Wednesday, January 16, 2008

Yahoo Testing Relevance Variety Search Results

Yahoo on Testing Relevance and Variety in Search Results


At Yahoo, if you’ve ever seen the words “Also Try” at the top or bottom of a set of search results, along with a list of selected queries, then you may have seen part of Yahoo’s internal relevance and variety checking process in action.

image showing a yahoo search box, with the search term jaguar within it, and results that include the phrase also try, with suggestions of other queries

Determining Relevance and Variety

The process that provides those “also try” results also may be a way for the search engine to check up on how well they are doing - how relevant their results are, and how much variety they provide.

This relevance and variety process goes roughly (very roughly) like this:

Looking for Related Terms in Query Logs

Someone searches at Yahoo, and search results are returned. Each time someone searches like that, an entry is made in a query log.

Query logs at the search engine are looked at to find a number of the top related terms for a query. The actual amount of “top related queries” might be different for each query.

These “related terms” are queries that might have included the word or words from the original query within them, and may be considered as units - distinct phrases, terms or concepts recognized by the search engine. In my “Also try” image example above, we see “jaguar cars,” “jaguar xf,” “jaguar animal pictures,” and “jaguar parts.”

Those are terms that are “related” to the query “jaguar” under this process. The related terms in log files might only be looked at for a specific period of time, like the last week or two.

If you were to then take that “top” set of queries that contained the primary query term (jaguar) and see how many times each of the related query terms appeared relative to each other, you could get a “relative frequency.”

Example of relative frequency (roughly, out of 60 appearances of related terms):

jaguar cars - 30 times (50 percent)
jaguar xf - 15 times (25 percent)
jaguar animal pictures - 10 times (17 percent)
jaguar parts - 5 times (8 percent)

Yahoo might also look to see how often the top related terms were used during query sessions from individuals, to redefine their queries. For example, how often does someone searching for “jaguar” then go on to search for “jaguar cars” or “jaguar animal pictures”?

Related Terms in Search Results

If you search for “jaguar,” and were to look at the number of results for each of the top related terms in a top certain number of search results (let’s say the top 100), and then see which percentage of that number existed for each of the related terms, you would have the “relative frequency in relation to all terms in the set of terms” for each of the related terms.

Looking at the top 100 results (to keep the math simple), we might see how often the word “jaguar” and the other term or terms appeared on the same pages in those results. Let’s just quess at some numbers to show how this works:

jaguar cars - 39 times (39 percent)
jaguar xf - 24 times (24 percent)
jaguar animal pictures - 15 times (15 percent)
jaguar parts - 22 times (22 percent)

Under the patent application, this part of the process might look at the actual content found upon the pages pointed to in the search results, or it might limit itself to only counting results where those words appear in the page title and abstract for the each search result.

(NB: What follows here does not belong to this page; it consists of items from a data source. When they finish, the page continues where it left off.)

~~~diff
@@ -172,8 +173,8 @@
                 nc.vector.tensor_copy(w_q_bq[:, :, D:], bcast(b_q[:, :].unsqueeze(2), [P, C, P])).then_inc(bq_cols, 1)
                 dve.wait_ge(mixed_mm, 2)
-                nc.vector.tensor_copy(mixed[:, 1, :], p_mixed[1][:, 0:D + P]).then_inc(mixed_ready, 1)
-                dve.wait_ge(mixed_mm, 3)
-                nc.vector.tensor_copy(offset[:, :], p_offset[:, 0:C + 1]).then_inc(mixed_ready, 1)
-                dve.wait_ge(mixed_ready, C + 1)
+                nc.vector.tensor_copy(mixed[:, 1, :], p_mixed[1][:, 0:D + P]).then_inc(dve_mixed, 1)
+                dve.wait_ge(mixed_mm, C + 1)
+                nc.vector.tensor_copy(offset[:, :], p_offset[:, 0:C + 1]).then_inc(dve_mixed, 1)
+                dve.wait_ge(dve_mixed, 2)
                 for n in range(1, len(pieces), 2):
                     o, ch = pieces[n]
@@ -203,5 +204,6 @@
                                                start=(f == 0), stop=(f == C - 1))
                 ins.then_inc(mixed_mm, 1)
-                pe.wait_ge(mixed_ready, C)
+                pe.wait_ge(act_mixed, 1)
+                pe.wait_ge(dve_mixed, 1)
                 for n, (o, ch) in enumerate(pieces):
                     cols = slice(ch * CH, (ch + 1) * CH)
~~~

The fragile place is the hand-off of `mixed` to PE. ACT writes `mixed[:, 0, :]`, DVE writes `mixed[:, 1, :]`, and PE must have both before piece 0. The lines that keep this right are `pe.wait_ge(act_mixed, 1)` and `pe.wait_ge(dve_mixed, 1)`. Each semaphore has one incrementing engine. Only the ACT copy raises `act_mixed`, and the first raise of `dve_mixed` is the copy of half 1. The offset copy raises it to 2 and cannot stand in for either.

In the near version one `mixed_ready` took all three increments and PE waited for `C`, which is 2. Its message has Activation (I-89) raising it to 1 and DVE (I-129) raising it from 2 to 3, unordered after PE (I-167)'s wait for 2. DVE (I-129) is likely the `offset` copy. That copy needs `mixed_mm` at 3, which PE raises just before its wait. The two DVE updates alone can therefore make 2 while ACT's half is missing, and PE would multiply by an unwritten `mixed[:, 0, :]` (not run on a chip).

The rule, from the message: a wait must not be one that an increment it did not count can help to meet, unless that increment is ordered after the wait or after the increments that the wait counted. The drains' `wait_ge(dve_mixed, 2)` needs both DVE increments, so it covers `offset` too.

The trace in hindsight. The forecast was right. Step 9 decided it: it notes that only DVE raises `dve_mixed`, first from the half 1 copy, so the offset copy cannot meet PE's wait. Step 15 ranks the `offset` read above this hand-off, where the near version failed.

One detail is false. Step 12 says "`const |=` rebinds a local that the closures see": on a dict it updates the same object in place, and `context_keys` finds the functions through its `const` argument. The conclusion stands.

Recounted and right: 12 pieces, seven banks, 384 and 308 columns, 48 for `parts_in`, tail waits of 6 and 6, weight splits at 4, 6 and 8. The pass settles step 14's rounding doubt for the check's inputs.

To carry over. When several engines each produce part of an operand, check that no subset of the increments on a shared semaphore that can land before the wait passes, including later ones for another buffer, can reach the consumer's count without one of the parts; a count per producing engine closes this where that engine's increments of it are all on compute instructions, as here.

Comparing Query Logs with Search Results

If we match up the number of times that people searched for the top related terms for “jaguar” with the number of times that results for those related terms appear in search results for “jaguar”, we might be able to use those numbers to see how “relevant” the search results are for the primary query term “jaguar.”

jaguar cars - 50 percent of queries, 39 percent of search results
jaguar xf - 25 percent of queries, 24 percent of search results
jaguar animal pictures - 17 percent of queries, 15 percent of search results
jaguar parts - 8 percent of queries, 22 percent of search results

How well do the searches for the top related terms in query logs match up with appearances of those top related terms in search results for the primary search term or phrase?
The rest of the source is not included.